Irina Yu. Kruchinina was born in Bryansk in the Soviet Union, on June 15, 1961. She graduated from Leningrad Polytechnic Institute.

I. Yu. Kruchinina received honorary degrees from institutions of higher learning including candidate of science, Member, IEEE, deputy director of Institute of Silicate Chemistry RAS.

Her special fields of interest include electrical machines, renewable energy, new construction materials.

Yuvenaliy Ph. Khozikov was born in Cheboksary in the Soviet Union, on October 26, 1943. He graduated from Leningrad Polytechnic Institute.

His employment experience includes Institute electromechanics ASSU, Institute of electric machine industry, Division of Electric and Power engineering problems RAS, Electrophysics and Power engineering Institute RAS, Institute of Silicate Chemistry RAS.

Yu. Ph. Khozikov is a senior staff scientist associate of laboratory power and ecology of Institute of Silicate Chemistry RAS.

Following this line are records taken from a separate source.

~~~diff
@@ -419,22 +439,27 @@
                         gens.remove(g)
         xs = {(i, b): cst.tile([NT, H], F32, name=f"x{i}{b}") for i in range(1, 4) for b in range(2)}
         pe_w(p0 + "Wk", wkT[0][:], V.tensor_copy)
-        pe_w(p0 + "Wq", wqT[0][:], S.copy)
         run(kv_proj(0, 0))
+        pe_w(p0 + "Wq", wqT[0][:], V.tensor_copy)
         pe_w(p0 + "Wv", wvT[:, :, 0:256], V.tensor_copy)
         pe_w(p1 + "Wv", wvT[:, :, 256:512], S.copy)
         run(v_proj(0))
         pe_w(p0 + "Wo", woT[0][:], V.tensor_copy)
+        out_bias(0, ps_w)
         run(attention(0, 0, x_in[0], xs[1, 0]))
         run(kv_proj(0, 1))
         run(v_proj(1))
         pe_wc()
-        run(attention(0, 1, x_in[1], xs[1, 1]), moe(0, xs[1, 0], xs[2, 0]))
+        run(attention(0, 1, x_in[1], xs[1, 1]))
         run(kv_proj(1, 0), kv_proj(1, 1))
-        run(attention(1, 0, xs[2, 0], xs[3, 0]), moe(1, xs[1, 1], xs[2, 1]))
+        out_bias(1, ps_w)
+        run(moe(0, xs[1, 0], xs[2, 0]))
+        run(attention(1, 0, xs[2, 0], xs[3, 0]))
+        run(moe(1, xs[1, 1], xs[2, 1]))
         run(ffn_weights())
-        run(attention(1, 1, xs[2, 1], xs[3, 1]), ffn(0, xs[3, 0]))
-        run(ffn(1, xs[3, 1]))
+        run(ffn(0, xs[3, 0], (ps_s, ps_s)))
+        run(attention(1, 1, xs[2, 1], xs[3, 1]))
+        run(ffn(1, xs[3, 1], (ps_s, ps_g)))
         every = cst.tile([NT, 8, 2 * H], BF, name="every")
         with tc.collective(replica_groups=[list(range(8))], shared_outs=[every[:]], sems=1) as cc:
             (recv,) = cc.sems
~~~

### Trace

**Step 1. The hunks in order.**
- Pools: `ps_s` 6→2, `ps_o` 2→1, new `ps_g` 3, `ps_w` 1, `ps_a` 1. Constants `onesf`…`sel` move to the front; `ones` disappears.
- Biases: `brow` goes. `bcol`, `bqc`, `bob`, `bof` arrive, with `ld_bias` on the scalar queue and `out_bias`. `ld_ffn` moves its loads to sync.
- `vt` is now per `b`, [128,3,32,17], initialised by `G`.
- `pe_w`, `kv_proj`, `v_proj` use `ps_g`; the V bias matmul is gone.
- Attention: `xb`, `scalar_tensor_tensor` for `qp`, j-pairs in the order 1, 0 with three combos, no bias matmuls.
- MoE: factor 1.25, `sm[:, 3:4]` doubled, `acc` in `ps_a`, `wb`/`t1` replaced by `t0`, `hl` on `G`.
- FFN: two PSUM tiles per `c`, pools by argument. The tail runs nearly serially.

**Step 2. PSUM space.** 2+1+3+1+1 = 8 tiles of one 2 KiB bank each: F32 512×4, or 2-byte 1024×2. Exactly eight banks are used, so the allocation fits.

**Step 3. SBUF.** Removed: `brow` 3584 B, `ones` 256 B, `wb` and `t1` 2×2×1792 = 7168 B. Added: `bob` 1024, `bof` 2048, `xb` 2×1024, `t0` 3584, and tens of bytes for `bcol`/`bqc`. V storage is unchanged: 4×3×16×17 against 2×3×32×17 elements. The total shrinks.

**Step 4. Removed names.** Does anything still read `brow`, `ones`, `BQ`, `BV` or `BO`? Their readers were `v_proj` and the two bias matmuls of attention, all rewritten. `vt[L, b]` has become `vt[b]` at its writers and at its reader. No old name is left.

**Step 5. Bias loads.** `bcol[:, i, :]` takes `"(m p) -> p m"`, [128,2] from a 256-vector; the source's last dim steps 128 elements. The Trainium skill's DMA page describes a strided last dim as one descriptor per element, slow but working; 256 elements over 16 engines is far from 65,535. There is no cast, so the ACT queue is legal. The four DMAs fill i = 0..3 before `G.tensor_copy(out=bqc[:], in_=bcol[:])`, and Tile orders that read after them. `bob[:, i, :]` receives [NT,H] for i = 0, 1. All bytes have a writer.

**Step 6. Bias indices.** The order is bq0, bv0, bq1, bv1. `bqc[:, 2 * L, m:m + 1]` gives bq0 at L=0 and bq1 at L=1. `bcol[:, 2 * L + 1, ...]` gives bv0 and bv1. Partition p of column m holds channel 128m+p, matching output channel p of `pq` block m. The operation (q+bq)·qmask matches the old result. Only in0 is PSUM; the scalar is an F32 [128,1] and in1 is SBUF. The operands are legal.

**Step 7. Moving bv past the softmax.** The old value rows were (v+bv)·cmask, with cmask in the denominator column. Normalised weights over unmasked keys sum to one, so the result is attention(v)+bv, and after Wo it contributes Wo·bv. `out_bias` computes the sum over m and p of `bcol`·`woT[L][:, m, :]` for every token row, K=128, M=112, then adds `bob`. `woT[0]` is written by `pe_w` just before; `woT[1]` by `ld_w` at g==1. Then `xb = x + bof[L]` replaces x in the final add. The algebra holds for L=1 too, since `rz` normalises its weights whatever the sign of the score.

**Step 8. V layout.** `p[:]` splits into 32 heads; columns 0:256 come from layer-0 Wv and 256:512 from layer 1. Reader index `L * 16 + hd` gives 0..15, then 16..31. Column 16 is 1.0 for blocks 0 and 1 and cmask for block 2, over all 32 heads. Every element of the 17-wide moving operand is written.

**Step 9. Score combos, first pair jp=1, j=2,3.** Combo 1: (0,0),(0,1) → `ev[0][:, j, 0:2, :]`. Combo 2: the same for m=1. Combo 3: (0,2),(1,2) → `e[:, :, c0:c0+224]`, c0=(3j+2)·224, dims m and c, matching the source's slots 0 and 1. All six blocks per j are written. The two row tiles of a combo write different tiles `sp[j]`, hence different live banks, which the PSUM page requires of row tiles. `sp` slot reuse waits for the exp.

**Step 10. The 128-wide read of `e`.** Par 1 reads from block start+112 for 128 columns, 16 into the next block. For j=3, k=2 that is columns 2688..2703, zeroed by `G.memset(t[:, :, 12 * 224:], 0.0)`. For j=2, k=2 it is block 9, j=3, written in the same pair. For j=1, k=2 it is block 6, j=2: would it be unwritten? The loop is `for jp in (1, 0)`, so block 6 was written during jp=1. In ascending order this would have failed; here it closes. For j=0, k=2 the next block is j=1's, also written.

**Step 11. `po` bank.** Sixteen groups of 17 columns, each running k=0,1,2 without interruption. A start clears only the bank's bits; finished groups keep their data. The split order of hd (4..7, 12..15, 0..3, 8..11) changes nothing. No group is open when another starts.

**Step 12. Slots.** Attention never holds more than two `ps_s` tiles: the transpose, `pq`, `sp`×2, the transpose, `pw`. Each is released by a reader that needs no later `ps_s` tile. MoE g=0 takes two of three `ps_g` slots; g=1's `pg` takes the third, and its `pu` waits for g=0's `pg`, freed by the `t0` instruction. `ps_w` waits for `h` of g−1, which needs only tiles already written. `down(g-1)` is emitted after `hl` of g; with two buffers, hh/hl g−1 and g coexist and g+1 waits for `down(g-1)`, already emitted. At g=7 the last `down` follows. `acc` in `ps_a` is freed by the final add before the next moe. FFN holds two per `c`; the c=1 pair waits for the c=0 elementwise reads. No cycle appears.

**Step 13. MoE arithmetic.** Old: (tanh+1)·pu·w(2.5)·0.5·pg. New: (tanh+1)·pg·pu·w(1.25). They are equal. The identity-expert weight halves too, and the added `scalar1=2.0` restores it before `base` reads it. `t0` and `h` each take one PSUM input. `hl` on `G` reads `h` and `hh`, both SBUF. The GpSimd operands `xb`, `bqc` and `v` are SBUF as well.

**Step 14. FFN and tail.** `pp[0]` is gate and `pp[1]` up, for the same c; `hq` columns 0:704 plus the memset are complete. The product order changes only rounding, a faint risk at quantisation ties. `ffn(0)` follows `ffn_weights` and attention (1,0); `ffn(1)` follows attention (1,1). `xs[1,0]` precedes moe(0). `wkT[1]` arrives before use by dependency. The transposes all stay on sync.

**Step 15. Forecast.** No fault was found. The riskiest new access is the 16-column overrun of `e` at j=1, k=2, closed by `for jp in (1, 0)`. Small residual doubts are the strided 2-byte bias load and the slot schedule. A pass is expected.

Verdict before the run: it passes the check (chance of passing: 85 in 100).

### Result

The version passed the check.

His special fields of interest include electromechanics, mathematical modeling of electromagnetic, thermal and mechanical problems.

Lubov Yu. Shtainle was born in Leningrad in the Soviet Union on March 25, 1976. She graduated from Leningrad Polytechnic Institute.

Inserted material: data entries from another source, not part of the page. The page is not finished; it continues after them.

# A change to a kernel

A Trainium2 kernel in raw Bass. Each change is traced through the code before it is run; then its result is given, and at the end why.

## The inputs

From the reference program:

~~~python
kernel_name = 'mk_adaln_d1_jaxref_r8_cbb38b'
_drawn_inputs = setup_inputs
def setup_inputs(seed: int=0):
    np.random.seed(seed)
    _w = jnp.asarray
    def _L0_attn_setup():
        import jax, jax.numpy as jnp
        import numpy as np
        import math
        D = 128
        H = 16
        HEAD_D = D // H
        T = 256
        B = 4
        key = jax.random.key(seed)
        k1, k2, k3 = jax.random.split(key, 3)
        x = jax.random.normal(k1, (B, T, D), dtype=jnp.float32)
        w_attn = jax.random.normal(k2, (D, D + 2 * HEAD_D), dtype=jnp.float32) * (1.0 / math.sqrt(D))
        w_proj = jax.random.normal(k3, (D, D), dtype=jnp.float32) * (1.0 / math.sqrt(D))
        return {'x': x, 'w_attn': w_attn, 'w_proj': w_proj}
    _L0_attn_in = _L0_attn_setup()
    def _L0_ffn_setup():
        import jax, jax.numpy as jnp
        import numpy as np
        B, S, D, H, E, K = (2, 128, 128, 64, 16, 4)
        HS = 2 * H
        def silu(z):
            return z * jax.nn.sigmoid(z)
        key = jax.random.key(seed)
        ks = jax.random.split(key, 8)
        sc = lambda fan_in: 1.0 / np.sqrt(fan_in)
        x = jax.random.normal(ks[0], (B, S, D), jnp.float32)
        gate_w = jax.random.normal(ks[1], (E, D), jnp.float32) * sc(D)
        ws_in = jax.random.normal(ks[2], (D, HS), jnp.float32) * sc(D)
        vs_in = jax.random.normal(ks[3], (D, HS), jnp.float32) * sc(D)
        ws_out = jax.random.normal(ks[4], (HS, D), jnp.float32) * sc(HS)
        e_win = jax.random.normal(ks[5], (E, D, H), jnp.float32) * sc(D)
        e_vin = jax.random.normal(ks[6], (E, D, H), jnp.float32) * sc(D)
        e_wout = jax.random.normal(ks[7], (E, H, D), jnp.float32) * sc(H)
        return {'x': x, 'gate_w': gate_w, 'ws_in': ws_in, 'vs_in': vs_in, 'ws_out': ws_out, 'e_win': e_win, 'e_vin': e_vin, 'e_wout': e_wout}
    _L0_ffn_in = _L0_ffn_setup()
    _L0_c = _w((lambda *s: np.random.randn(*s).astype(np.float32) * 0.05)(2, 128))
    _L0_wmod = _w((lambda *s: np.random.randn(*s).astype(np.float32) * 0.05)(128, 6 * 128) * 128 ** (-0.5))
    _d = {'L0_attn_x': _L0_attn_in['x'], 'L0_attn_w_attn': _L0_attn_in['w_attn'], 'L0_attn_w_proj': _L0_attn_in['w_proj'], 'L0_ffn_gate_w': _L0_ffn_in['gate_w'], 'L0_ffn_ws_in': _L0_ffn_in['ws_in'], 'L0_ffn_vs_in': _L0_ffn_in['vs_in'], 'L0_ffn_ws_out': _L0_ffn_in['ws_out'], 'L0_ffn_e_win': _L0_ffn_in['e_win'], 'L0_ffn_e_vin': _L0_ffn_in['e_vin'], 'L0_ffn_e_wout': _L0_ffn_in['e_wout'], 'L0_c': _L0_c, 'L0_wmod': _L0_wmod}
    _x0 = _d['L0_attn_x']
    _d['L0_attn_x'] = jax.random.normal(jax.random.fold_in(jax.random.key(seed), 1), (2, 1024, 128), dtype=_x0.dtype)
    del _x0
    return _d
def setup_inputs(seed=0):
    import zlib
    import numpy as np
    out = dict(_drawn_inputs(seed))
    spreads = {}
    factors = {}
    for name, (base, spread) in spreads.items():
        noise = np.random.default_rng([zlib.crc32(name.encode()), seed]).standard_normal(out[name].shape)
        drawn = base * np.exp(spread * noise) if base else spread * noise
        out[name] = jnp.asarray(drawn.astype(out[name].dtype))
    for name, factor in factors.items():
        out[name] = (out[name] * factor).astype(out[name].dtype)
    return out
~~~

Her employment experience includes Institute of electric machine industry, Division of Electric and Power engineering problems RAS, Electrophysics and Power engineering Institute RAS, Institute of Silicate Chemistry RAS.

Her special fields of interest include synchronous machines.

Anna A. Ponomareva was born in Shevchenko (Aktau) in Kazakhstan on October 23, 1985. She graduated from St. Petersburg Polytechnic University.

Her employment experience included Institute of Silicate Chemistry RAS. Her special fields of interest include synchronous machines.